20Dijo Yahvéh a Moisés: Levántate de madrugada, preséntate al Faraón cuando salga para ir al río y dile: Así habla Yahvéh: Deja marchar a mi pueblo para que me rinda culto;

21porque, si no dejas salir a mi pueblo, enviaré tábanos contra ti, contra tus servidores, contra tu pueblo y contra tus casas; y se llenarán de tábanos las casas de los egipcios y hasta el suelo sobre el cual están.

22Pero en ese día exceptuaré la tierra de Gosen, donde habita mi pueblo, para que no haya allí tábanos, a fin de que sepas que yo, Yahvéh, estoy en medio de la tierra.

23Yo estableceré una distinción entre mi pueblo y el tuyo. Mañana se realizará esta señal.
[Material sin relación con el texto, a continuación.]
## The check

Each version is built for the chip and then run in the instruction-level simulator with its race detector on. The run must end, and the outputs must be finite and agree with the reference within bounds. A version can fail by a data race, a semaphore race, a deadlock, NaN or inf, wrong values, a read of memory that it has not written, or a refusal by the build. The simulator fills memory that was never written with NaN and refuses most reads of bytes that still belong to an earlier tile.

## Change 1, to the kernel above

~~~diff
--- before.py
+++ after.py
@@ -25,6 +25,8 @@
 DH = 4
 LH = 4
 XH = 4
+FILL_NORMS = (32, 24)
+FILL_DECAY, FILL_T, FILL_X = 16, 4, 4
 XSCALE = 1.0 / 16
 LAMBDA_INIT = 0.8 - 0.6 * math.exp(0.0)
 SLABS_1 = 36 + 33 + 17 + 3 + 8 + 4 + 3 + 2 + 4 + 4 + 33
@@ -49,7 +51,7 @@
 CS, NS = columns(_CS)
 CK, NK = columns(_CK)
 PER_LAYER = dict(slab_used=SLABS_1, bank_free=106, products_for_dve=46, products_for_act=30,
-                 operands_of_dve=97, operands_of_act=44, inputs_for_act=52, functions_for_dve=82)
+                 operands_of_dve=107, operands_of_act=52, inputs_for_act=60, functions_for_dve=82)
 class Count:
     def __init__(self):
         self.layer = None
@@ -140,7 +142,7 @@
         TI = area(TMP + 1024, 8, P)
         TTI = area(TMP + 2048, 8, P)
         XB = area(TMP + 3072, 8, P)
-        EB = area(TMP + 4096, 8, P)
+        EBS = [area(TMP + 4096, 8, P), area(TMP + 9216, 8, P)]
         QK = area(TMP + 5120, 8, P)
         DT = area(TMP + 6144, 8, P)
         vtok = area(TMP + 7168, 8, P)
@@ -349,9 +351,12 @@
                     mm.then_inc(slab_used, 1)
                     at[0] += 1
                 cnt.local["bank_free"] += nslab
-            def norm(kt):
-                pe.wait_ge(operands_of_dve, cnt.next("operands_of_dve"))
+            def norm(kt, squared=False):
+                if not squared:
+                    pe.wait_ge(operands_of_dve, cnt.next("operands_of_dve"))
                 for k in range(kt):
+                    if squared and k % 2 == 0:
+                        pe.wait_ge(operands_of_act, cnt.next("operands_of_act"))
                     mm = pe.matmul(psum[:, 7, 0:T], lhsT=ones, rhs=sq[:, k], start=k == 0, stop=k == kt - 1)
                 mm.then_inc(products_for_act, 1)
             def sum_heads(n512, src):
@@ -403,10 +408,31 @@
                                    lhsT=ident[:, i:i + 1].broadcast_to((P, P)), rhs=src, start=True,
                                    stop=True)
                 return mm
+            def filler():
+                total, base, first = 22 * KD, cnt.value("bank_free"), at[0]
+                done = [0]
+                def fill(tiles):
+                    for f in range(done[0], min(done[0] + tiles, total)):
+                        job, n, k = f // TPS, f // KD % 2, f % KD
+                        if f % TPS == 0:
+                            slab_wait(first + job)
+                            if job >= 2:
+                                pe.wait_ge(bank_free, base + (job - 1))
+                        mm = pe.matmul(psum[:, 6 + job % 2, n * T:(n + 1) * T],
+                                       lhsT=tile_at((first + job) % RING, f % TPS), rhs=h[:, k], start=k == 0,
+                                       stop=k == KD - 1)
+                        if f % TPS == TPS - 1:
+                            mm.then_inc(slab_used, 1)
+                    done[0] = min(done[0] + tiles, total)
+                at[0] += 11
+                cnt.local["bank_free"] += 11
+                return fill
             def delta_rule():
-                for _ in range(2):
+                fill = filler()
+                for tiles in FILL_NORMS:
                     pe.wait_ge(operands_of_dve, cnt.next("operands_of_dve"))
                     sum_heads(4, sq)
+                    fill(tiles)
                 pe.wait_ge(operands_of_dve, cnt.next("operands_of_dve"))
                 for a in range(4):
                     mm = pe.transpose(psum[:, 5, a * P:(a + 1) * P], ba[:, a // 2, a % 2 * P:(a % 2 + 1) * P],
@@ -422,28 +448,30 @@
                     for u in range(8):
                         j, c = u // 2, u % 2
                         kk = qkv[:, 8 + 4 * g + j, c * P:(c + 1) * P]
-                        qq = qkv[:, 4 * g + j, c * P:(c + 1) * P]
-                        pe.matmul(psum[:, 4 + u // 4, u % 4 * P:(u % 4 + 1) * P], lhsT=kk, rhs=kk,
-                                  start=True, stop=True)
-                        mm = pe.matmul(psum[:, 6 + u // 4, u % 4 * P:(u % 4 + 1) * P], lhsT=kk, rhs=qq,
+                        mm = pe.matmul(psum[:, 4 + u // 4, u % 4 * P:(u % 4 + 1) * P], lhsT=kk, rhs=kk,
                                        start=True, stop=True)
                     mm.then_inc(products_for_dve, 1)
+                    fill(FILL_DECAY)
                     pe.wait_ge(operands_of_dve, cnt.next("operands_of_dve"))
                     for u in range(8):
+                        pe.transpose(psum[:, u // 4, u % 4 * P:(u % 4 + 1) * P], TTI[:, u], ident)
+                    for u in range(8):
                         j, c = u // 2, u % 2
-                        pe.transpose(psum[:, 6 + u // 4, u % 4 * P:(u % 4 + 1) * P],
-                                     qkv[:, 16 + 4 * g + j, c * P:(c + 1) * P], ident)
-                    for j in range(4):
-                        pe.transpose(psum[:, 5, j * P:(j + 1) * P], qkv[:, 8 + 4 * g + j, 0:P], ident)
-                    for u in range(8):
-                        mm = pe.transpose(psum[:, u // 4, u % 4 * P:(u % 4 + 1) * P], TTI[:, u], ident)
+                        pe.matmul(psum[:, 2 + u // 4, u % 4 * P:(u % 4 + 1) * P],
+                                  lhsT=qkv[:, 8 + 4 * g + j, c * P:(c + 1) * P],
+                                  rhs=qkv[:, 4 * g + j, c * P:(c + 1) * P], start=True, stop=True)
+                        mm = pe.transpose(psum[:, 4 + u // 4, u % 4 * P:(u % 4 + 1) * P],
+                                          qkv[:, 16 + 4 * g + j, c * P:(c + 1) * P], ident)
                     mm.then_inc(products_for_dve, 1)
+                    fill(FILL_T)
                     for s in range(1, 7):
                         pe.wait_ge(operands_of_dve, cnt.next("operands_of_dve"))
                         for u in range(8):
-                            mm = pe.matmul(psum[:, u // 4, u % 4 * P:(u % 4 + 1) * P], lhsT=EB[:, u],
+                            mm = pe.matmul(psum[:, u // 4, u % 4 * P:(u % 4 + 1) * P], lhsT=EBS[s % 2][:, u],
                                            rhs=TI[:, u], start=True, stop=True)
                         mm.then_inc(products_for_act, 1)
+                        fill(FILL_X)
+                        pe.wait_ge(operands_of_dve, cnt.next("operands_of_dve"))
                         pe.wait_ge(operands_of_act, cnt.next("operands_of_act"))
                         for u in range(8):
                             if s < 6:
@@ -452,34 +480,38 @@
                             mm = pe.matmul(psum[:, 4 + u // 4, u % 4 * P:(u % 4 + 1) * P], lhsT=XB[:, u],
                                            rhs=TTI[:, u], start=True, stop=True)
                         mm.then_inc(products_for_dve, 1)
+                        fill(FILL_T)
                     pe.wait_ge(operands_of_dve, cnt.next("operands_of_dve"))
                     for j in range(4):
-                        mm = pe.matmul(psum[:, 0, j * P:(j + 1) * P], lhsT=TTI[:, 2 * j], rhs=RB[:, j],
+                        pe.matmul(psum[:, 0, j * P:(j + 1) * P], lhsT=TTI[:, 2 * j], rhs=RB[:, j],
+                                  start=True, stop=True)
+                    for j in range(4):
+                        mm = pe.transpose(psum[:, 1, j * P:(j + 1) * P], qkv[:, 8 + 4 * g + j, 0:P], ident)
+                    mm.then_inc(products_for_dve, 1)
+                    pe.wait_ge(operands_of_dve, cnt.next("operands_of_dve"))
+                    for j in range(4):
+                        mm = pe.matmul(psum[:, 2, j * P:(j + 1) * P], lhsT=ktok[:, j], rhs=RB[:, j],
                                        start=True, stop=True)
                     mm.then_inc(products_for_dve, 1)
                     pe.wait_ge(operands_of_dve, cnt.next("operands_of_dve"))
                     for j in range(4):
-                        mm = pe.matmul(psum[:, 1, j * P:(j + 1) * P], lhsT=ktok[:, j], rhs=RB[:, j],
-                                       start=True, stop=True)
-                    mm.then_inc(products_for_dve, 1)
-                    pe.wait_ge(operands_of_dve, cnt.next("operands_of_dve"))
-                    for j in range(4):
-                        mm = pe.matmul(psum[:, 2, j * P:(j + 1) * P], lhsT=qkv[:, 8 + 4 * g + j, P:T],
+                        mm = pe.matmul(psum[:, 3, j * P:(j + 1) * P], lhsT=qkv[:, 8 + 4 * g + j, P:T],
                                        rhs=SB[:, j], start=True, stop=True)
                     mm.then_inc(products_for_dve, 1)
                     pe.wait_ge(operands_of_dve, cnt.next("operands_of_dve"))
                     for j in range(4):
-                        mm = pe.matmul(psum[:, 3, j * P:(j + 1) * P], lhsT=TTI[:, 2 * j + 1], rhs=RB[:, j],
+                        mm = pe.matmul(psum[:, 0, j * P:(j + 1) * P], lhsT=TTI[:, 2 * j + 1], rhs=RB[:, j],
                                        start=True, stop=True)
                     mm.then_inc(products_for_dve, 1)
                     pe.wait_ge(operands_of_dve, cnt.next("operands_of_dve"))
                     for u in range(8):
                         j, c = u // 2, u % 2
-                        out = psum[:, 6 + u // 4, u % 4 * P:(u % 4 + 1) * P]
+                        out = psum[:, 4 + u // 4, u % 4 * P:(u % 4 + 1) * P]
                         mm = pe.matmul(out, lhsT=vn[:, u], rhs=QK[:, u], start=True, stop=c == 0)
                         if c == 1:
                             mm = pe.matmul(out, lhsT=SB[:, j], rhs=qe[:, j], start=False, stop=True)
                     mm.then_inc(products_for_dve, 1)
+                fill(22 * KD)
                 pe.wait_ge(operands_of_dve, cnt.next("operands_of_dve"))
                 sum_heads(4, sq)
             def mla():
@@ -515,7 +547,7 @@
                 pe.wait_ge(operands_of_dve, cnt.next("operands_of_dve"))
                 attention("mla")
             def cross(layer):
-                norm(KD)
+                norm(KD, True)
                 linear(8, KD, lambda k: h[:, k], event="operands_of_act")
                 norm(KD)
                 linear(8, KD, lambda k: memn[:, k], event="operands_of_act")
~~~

24Yahvéh lo hizo así, y un pesado enjambre de tábanos penetró en la casa del Faraón, en la de sus servidores y en todo el país de Egipto; y la tierra fue asolada por los tábanos.

25El Faraón llamó a Moisés y a Aarón, y les dijo: Id a sacrificar a vuestro Dios dentro de este país.

26Respondió Moisés: No puede ser así, porque lo que nosotros sacrificamos a Yahvéh, nuestro Dios, es abominación para los egipcios. Si ofreciéramos ante ellos mismos los sacrificios que los egipcios abominan, ¿no nos apedrearían?

27Haremos tres días de camino por el desierto, y sacrificaremos a Yahvéh, nuestro Dios, conforme a lo que Él nos ha dicho.

28Respondió el Faraón: Os dejaré ir, y podréis sacrificar a Yahvéh, vuestro Dios, en el desierto, a condición de que, al ir, no os alejéis demasiado. Rogad por mí.

29Replicó Moisés: Tan pronto salga de tu presencia, rogaré a Yahvéh, y mañana mismo los tábanos se alejarán del Faraón, de sus servidores y de su pueblo, con tal de que el Faraón no vuelva a burlarse, negándose a dejar salir al pueblo para que sacrifique a Yahvéh.

30Salió Moisés de casa del Faraón, e imploró a Yahvéh ;

31e hizo Yahvéh conforme a la súplica de Moisés: los tábanos se alejaron del Faraón, de sus servidores y de su pueblo, sin quedar ni uno.

32Pero, también esta vez endureció el Faraón su corazón, y no dejó ir al pueblo.